DATA FOR THIS TASK:
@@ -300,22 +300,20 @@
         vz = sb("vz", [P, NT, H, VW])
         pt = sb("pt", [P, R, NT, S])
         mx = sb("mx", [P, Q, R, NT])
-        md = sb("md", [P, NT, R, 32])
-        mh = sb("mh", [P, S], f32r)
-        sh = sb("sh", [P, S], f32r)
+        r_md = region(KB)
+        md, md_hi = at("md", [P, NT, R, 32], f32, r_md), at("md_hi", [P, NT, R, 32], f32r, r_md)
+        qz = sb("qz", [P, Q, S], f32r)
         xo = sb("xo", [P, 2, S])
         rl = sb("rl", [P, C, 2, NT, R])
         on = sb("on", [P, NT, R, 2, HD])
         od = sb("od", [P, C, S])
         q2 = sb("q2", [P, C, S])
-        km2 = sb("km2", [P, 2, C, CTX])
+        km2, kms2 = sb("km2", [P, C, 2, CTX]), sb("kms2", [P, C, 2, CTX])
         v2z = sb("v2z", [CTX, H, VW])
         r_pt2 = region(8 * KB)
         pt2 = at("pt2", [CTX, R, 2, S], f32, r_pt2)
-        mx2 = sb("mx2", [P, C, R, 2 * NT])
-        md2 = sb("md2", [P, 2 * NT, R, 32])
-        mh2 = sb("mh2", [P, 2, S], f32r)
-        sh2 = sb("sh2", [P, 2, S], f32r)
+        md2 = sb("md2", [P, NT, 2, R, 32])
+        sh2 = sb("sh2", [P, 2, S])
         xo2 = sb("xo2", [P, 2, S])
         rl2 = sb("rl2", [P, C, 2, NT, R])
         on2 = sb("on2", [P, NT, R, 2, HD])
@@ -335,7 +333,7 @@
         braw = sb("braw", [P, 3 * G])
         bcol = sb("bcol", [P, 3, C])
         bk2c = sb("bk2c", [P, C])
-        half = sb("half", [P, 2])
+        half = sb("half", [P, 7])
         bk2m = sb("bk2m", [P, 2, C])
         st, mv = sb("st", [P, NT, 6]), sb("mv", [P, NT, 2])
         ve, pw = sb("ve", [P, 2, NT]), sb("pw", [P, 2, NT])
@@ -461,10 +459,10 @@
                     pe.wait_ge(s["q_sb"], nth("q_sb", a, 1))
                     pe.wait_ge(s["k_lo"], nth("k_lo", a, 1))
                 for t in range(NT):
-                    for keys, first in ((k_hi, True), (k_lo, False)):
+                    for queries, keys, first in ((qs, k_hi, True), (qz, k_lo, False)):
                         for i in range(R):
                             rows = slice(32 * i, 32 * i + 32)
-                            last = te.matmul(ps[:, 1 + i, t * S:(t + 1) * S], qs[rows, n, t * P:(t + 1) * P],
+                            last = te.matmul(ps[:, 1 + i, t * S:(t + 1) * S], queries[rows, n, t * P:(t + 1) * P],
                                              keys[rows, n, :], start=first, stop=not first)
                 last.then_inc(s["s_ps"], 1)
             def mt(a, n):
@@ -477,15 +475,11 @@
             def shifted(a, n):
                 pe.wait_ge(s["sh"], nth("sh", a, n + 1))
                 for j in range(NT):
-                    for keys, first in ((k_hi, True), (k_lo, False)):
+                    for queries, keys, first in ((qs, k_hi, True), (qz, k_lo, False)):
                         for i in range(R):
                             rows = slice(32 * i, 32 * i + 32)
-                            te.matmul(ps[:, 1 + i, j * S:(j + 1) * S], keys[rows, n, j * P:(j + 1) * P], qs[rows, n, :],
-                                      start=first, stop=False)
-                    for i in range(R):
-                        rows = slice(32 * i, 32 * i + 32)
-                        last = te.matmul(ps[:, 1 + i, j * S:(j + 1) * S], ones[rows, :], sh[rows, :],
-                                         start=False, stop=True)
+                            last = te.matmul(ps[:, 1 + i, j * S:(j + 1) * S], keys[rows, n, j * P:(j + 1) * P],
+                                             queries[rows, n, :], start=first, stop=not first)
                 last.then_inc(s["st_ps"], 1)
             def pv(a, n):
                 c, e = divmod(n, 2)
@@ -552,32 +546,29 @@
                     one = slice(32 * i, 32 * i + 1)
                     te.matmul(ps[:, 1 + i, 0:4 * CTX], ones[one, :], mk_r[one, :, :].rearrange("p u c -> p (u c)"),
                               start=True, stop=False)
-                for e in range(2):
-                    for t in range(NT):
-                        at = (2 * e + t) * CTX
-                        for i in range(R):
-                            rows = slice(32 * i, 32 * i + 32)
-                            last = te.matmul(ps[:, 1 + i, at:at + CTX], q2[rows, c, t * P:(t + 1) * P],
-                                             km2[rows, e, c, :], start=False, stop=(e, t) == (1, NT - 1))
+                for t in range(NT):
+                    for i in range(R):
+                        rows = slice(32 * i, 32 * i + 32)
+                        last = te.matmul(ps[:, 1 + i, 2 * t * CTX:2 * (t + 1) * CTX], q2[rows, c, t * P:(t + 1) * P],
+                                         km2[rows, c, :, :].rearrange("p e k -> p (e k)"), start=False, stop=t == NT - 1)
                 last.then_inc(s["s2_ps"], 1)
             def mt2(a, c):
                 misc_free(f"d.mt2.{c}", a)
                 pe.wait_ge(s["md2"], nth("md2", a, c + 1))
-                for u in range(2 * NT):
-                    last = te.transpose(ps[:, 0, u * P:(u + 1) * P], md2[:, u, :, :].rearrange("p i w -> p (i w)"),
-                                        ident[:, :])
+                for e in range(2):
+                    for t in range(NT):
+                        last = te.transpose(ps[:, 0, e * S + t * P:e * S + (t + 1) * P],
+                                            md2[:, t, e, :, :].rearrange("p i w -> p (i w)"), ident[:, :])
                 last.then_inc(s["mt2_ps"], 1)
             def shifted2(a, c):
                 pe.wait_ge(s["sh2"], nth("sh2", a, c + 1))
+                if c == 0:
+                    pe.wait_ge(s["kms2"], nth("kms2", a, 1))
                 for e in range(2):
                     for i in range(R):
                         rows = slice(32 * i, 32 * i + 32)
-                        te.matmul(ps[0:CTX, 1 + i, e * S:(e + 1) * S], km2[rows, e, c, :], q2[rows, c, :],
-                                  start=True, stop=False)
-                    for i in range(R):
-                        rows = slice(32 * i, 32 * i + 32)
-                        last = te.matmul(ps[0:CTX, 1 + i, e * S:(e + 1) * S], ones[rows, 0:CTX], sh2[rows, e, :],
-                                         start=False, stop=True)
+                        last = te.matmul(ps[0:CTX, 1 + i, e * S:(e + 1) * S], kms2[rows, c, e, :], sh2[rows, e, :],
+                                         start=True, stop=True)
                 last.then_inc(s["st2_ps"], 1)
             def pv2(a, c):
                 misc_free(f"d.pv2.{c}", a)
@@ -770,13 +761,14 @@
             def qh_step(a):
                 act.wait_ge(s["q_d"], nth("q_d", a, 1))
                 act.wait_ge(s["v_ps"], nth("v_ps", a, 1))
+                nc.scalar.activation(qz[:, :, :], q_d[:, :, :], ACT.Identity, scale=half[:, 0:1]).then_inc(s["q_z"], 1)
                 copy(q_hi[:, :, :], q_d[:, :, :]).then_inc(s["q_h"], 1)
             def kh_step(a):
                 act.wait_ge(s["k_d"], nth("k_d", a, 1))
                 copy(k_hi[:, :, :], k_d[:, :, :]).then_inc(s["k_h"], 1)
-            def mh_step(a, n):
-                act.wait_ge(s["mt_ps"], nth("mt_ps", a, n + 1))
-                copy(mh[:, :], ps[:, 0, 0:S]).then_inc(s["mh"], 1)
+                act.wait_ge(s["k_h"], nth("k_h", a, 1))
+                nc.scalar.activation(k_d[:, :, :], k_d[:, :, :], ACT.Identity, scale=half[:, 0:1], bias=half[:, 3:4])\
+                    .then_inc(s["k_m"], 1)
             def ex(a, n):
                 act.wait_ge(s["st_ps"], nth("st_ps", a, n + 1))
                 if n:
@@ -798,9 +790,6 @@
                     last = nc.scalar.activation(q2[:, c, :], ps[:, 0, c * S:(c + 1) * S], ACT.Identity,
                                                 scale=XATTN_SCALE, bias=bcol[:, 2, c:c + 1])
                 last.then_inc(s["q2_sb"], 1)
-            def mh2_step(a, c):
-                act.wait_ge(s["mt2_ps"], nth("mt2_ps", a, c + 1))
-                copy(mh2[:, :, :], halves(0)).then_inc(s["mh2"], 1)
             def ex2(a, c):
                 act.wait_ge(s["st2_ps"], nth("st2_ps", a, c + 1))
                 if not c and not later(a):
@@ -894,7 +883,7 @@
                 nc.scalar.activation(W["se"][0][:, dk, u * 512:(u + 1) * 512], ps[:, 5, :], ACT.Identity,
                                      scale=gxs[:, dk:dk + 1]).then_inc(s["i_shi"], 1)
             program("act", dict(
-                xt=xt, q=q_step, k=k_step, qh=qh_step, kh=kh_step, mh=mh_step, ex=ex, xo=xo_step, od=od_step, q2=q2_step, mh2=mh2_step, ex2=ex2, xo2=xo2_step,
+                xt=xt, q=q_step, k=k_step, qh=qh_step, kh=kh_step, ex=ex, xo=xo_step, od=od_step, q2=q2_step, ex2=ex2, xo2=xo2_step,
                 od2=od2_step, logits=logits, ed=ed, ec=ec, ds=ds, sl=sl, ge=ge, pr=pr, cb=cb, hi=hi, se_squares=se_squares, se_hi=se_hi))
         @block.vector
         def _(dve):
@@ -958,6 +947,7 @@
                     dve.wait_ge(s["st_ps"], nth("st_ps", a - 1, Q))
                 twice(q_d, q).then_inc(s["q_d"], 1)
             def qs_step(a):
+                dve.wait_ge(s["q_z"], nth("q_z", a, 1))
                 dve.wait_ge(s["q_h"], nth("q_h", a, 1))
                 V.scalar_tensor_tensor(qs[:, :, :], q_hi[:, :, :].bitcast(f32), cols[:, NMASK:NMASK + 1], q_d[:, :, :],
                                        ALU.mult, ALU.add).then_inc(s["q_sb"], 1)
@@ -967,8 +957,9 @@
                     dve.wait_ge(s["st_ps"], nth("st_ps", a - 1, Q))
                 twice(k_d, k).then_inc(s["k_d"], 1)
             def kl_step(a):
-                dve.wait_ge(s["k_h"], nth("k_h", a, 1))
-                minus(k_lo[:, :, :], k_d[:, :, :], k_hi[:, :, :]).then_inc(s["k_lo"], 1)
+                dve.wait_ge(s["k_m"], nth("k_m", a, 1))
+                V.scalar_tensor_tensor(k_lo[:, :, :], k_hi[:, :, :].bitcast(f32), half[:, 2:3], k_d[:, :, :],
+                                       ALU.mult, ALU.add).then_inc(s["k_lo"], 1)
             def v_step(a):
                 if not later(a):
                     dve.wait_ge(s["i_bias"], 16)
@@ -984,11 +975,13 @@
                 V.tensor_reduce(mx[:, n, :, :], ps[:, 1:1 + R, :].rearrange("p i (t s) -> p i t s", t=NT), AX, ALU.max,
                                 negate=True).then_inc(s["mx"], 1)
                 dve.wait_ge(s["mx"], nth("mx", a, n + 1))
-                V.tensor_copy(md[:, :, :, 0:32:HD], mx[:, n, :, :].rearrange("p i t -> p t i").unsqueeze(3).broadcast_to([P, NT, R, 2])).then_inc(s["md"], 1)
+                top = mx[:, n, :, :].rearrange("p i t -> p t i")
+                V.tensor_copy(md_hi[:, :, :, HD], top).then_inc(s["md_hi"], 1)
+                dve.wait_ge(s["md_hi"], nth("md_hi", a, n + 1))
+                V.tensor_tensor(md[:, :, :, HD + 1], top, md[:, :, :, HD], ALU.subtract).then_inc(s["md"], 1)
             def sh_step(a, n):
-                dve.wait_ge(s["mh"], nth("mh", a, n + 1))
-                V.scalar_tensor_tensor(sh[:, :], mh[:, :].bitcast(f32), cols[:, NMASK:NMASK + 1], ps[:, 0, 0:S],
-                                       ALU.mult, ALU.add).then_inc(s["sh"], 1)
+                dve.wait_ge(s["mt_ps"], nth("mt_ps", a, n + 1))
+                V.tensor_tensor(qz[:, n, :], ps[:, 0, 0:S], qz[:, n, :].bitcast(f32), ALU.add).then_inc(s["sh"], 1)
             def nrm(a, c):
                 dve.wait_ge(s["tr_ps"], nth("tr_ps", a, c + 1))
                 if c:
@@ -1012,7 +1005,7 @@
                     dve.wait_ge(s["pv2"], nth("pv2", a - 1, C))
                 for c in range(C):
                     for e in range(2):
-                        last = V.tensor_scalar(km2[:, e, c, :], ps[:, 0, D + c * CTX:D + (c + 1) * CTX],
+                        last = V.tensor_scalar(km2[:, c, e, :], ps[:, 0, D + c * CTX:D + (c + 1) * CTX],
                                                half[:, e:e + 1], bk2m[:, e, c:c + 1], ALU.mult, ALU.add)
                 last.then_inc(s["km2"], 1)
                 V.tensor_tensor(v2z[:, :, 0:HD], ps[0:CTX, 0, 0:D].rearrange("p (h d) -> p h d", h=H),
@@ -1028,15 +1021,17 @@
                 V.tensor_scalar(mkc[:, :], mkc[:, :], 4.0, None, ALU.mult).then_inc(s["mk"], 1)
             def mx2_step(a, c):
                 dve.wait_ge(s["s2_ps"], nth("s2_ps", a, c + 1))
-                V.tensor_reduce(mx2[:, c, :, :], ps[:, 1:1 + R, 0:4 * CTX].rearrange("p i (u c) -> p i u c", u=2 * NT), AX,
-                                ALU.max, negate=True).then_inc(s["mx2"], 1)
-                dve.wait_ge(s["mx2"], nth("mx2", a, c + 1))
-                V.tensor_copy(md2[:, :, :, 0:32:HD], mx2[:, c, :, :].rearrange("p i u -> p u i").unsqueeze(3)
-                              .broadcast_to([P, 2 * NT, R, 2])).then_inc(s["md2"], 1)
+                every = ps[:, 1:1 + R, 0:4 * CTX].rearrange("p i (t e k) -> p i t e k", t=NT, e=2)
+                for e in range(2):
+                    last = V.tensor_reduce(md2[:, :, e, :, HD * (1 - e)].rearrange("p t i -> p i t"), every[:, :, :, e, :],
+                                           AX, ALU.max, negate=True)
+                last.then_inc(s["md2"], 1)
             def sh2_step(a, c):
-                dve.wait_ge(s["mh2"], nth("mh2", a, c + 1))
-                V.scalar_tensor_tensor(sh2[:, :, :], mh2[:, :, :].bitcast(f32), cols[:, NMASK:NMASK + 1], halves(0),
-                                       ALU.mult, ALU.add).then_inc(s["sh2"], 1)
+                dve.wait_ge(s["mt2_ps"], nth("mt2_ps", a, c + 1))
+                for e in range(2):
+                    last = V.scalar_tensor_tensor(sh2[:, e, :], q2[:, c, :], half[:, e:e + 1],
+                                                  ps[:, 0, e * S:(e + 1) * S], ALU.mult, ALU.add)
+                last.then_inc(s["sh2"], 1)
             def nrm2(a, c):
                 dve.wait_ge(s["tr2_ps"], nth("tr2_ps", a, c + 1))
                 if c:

--

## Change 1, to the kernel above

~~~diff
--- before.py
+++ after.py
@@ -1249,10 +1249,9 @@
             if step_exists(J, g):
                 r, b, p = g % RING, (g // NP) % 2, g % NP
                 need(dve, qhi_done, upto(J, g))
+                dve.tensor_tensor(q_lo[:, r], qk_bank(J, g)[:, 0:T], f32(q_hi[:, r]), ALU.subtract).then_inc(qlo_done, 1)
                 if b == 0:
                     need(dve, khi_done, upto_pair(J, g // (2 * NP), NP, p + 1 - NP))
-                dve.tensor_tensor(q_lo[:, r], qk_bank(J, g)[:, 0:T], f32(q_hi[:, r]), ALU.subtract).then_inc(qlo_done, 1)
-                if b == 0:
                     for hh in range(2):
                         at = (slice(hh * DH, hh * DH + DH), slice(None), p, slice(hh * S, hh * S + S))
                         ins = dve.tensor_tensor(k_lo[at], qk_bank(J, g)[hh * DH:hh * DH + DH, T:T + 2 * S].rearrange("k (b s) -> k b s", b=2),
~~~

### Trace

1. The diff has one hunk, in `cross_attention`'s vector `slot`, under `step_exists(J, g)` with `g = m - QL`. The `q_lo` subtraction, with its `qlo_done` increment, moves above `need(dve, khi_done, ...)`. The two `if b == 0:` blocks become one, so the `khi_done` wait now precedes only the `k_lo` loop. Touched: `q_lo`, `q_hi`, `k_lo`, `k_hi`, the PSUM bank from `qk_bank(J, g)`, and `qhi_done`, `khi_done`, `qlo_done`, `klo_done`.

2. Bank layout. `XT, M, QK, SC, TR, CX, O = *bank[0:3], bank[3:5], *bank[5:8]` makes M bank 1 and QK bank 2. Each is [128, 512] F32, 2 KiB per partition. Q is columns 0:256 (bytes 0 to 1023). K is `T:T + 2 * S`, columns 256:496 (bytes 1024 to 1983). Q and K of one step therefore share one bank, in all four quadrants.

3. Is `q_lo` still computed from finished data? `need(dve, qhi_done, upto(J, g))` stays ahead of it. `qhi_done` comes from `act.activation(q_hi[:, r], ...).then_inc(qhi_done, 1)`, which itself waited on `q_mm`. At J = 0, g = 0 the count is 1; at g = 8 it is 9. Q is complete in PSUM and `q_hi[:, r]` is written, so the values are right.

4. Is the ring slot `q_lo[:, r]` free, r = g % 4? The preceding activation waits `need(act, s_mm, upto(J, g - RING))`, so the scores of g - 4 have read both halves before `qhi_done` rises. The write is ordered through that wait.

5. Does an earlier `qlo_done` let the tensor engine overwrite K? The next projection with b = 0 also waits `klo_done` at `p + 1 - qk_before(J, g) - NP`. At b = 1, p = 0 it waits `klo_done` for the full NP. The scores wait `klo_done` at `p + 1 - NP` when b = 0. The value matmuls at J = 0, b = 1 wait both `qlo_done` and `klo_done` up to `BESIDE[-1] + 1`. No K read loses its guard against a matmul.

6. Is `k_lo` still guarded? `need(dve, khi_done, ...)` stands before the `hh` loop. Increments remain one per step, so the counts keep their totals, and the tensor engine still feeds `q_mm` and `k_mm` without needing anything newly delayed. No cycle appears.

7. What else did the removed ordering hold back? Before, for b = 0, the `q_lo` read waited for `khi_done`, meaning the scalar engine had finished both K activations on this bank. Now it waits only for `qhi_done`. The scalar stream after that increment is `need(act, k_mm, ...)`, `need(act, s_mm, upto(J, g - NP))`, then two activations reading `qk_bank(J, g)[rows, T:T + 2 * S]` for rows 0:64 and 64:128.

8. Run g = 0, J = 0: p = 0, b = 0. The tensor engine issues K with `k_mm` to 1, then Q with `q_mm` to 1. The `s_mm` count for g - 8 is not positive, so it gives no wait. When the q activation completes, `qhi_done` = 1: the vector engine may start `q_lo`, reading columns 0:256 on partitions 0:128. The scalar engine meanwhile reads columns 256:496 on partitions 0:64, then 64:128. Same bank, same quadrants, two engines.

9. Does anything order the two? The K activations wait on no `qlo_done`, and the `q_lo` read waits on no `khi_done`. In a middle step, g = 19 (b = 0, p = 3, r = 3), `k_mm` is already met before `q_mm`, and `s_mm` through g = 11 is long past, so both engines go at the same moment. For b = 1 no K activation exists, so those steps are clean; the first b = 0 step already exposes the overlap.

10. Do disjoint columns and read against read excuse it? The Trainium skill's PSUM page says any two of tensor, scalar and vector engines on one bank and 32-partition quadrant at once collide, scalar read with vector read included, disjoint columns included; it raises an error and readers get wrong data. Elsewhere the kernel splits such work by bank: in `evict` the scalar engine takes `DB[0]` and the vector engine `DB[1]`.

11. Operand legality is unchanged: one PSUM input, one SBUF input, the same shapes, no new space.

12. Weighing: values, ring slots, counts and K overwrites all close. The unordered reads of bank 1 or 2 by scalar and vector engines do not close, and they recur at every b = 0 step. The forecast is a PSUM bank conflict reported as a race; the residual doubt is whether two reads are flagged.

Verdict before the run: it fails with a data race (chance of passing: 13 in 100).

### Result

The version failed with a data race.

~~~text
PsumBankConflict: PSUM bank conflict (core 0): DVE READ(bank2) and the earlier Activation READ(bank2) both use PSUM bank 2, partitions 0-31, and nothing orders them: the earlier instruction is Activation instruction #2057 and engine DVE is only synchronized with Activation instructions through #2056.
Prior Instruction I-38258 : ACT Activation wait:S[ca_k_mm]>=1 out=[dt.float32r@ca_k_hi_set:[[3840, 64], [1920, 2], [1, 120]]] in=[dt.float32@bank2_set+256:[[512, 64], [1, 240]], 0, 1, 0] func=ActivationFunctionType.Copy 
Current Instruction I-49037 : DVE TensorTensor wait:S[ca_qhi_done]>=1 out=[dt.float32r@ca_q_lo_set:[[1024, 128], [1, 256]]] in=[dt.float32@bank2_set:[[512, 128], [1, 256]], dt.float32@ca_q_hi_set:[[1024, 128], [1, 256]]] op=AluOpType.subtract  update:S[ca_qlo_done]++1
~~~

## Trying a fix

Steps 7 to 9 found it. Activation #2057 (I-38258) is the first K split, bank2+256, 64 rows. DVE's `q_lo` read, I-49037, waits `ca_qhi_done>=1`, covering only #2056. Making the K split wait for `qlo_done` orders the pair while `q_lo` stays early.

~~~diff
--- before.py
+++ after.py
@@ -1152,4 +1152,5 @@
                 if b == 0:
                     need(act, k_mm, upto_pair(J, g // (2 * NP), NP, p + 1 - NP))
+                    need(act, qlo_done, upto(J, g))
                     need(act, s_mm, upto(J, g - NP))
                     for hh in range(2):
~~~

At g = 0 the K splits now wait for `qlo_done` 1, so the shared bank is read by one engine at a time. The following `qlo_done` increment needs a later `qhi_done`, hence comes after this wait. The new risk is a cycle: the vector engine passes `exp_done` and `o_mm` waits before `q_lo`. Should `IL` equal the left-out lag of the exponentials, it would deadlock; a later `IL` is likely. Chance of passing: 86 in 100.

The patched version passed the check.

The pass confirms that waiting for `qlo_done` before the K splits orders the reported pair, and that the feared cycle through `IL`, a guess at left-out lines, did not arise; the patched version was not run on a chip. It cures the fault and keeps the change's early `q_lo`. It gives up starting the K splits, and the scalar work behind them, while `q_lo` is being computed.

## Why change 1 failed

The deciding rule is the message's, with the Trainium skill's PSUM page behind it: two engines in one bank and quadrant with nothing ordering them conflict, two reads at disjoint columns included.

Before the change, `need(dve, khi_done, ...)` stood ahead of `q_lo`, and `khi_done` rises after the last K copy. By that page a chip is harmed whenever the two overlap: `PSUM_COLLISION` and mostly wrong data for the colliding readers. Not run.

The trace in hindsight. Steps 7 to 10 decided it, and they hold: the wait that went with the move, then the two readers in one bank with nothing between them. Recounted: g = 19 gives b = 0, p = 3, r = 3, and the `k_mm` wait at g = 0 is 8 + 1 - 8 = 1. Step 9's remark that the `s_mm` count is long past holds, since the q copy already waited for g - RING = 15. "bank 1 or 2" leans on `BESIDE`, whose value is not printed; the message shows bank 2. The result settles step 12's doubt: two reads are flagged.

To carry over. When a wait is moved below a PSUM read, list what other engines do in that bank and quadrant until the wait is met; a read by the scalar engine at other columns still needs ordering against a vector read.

WHAT YOU ARE ASKED TO DO: Taking the listing above as the source, transcribe only the lines starting at the line with "[P, R, NT, S])" and going through the line with "qs[rows, n, t", unaltered and with both ends included.

WRITTEN REPLY:
         pt = sb("pt", [P, R, NT, S])
         mx = sb("mx", [P, Q, R, NT])
-        md = sb("md", [P, NT, R, 32])
-        mh = sb("mh", [P, S], f32r)
-        sh = sb("sh", [P, S], f32r)
+        r_md = region(KB)
+        md, md_hi = at("md", [P, NT, R, 32], f32, r_md), at("md_hi", [P, NT, R, 32], f32r, r_md)
+        qz = sb("qz", [P, Q, S], f32r)
         xo = sb("xo", [P, 2, S])
         rl = sb("rl", [P, C, 2, NT, R])
         on = sb("on", [P, NT, R, 2, HD])
         od = sb("od", [P, C, S])
         q2 = sb("q2", [P, C, S])
-        km2 = sb("km2", [P, 2, C, CTX])
+        km2, kms2 = sb("km2", [P, C, 2, CTX]), sb("kms2", [P, C, 2, CTX])
         v2z = sb("v2z", [CTX, H, VW])
         r_pt2 = region(8 * KB)
         pt2 = at("pt2", [CTX, R, 2, S], f32, r_pt2)
-        mx2 = sb("mx2", [P, C, R, 2 * NT])
-        md2 = sb("md2", [P, 2 * NT, R, 32])
-        mh2 = sb("mh2", [P, 2, S], f32r)
-        sh2 = sb("sh2", [P, 2, S], f32r)
+        md2 = sb("md2", [P, NT, 2, R, 32])
+        sh2 = sb("sh2", [P, 2, S])
         xo2 = sb("xo2", [P, 2, S])
         rl2 = sb("rl2", [P, C, 2, NT, R])
         on2 = sb("on2", [P, NT, R, 2, HD])
@@ -335,7 +333,7 @@
         braw = sb("braw", [P, 3 * G])
         bcol = sb("bcol", [P, 3, C])
         bk2c = sb("bk2c", [P, C])
-        half = sb("half", [P, 2])
+        half = sb("half", [P, 7])
         bk2m = sb("bk2m", [P, 2, C])
         st, mv = sb("st", [P, NT, 6]), sb("mv", [P, NT, 2])
         ve, pw = sb("ve", [P, 2, NT]), sb("pw", [P, 2, NT])
@@ -461,10 +459,10 @@
                     pe.wait_ge(s["q_sb"], nth("q_sb", a, 1))
                     pe.wait_ge(s["k_lo"], nth("k_lo", a, 1))
                 for t in range(NT):
-                    for keys, first in ((k_hi, True), (k_lo, False)):
+                    for queries, keys, first in ((qs, k_hi, True), (qz, k_lo, False)):
                         for i in range(R):
                             rows = slice(32 * i, 32 * i + 32)
-                            last = te.matmul(ps[:, 1 + i, t * S:(t + 1) * S], qs[rows, n, t * P:(t + 1) * P],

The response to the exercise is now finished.